[Start of Attachment]

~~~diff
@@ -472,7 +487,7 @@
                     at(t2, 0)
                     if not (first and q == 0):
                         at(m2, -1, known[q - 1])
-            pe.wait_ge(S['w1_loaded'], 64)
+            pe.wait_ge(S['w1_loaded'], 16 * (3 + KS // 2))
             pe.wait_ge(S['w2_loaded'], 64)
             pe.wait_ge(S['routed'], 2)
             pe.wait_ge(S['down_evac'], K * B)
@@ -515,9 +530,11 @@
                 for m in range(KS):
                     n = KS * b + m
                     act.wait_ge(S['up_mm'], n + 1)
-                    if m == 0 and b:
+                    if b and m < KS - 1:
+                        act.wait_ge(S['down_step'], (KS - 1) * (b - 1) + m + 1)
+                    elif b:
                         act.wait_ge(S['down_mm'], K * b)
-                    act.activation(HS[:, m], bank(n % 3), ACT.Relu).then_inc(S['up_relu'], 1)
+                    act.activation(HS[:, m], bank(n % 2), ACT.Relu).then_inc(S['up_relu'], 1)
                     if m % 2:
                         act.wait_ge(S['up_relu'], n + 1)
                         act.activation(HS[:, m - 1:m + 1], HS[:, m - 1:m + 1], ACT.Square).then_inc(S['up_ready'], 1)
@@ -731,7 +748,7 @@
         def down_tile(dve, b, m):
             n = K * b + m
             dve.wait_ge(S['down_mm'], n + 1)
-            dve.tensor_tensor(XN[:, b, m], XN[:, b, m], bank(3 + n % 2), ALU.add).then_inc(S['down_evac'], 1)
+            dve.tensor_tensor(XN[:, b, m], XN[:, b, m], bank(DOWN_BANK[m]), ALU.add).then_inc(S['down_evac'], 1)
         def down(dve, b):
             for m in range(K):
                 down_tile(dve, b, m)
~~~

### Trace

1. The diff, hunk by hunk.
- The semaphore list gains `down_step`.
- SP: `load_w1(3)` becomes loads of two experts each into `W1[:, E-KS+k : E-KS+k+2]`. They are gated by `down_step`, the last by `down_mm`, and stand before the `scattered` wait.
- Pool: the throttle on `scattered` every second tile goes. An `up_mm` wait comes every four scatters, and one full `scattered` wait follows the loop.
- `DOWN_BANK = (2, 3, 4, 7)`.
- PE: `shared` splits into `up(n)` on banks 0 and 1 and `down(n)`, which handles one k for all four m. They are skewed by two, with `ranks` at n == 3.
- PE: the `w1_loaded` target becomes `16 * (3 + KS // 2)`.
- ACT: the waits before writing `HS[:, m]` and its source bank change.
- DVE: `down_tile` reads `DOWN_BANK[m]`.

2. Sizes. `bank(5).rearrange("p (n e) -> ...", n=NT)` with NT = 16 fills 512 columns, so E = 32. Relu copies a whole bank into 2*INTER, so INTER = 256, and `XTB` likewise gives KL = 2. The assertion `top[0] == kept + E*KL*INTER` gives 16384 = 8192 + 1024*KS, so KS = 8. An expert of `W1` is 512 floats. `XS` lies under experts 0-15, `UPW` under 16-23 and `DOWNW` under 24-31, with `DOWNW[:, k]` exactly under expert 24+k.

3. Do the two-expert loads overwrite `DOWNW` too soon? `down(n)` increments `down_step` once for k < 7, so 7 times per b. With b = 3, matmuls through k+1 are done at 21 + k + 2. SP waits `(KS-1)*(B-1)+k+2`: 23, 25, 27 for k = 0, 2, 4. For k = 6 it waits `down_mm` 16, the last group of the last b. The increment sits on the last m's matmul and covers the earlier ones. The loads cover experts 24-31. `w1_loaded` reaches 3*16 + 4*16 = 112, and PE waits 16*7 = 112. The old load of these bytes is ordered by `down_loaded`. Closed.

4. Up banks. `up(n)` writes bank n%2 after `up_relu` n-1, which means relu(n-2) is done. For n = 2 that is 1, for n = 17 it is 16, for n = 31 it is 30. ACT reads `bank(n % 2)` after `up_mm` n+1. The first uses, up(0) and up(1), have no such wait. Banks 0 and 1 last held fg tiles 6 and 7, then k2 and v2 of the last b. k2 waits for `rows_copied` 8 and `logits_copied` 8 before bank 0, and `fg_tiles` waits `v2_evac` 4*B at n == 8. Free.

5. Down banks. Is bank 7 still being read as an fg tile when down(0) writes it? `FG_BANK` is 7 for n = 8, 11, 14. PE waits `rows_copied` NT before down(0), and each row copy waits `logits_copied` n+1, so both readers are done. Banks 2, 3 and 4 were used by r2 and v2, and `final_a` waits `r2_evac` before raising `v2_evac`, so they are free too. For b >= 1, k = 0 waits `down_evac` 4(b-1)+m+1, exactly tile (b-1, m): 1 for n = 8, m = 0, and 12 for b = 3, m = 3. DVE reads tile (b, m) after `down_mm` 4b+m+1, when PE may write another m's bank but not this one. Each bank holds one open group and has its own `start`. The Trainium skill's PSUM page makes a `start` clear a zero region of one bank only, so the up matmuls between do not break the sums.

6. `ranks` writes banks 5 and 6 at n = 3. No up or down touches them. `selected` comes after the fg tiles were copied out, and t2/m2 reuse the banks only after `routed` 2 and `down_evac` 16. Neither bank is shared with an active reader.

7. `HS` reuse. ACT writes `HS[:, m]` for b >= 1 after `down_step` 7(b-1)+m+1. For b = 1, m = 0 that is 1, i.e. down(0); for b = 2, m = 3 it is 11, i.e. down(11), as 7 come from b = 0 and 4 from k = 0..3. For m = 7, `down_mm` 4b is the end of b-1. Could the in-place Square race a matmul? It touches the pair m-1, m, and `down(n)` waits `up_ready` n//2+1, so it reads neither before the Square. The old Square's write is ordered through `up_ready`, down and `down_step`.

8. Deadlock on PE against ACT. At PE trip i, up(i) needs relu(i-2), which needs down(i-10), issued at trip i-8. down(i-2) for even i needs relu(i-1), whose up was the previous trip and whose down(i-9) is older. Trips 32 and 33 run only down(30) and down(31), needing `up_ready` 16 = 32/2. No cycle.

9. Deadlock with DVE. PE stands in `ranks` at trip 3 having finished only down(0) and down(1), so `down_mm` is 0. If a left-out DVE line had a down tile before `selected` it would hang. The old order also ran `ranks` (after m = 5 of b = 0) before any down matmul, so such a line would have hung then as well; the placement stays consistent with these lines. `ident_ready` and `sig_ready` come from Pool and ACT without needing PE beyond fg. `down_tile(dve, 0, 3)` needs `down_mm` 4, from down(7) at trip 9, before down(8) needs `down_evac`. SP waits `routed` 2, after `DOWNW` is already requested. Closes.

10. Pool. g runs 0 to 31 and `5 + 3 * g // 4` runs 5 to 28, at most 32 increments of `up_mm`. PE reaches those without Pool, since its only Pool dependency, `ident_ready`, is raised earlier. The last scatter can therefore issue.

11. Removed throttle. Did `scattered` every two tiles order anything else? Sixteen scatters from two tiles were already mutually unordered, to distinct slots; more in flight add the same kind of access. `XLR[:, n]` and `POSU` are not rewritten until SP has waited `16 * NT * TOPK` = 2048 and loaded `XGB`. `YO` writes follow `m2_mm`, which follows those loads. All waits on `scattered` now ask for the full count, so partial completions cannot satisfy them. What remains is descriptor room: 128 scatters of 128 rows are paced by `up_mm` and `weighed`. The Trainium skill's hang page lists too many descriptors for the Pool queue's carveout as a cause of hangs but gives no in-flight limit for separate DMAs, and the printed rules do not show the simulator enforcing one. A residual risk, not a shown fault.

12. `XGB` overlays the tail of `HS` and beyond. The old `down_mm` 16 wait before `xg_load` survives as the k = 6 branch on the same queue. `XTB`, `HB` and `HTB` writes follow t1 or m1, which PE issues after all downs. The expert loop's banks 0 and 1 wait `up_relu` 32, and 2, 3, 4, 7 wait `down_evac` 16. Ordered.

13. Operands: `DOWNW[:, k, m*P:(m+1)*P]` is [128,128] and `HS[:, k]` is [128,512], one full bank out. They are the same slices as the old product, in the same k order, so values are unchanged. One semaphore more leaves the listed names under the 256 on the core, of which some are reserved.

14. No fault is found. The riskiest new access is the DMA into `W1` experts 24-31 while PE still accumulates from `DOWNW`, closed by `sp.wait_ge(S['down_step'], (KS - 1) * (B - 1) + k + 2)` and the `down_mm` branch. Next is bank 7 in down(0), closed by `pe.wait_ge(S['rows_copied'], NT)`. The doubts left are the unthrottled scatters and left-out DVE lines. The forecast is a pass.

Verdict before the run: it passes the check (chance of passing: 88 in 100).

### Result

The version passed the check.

[End of Attachment]

TASK OBJECTIVE
Look above for the line holding "4. Up banks.", then set down exactly that line and every line after it up to and including the line holding "reuse. ACT writes", with nothing else.

COMPLETED TASK
4. Up banks. `up(n)` writes bank n%2 after `up_relu` n-1, which means relu(n-2) is done. For n = 2 that is 1, for n = 17 it is 16, for n = 31 it is 30. ACT reads `bank(n % 2)` after `up_mm` n+1. The first uses, up(0) and up(1), have no such wait. Banks 0 and 1 last held fg tiles 6 and 7, then k2 and v2 of the last b. k2 waits for `rows_copied` 8 and `logits_copied` 8 before bank 0, and `fg_tiles` waits `v2_evac` 4*B at n == 8. Free.

5. Down banks. Is bank 7 still being read as an fg tile when down(0) writes it? `FG_BANK` is 7 for n = 8, 11, 14. PE waits `rows_copied` NT before down(0), and each row copy waits `logits_copied` n+1, so both readers are done. Banks 2, 3 and 4 were used by r2 and v2, and `final_a` waits `r2_evac` before raising `v2_evac`, so they are free too. For b >= 1, k = 0 waits `down_evac` 4(b-1)+m+1, exactly tile (b-1, m): 1 for n = 8, m = 0, and 12 for b = 3, m = 3. DVE reads tile (b, m) after `down_mm` 4b+m+1, when PE may write another m's bank but not this one. Each bank holds one open group and has its own `start`. The Trainium skill's PSUM page makes a `start` clear a zero region of one bank only, so the up matmuls between do not break the sums.

6. `ranks` writes banks 5 and 6 at n = 3. No up or down touches them. `selected` comes after the fg tiles were copied out, and t2/m2 reuse the banks only after `routed` 2 and `down_evac` 16. Neither bank is shared with an active reader.

7. `HS` reuse. ACT writes `HS[:, m]` for b >= 1 after `down_step` 7(b-1)+m+1. For b = 1, m = 0 that is 1, i.e. down(0); for b = 2, m = 3 it is 11, i.e. down(11), as 7 come from b = 0 and 4 from k = 0..3. For m = 7, `down_mm` 4b is the end of b-1. Could the in-place Square race a matmul? It touches the pair m-1, m, and `down(n)` waits `up_ready` n//2+1, so it reads neither before the Square. The old Square's write is ordered through `up_ready`, down and `down_step`.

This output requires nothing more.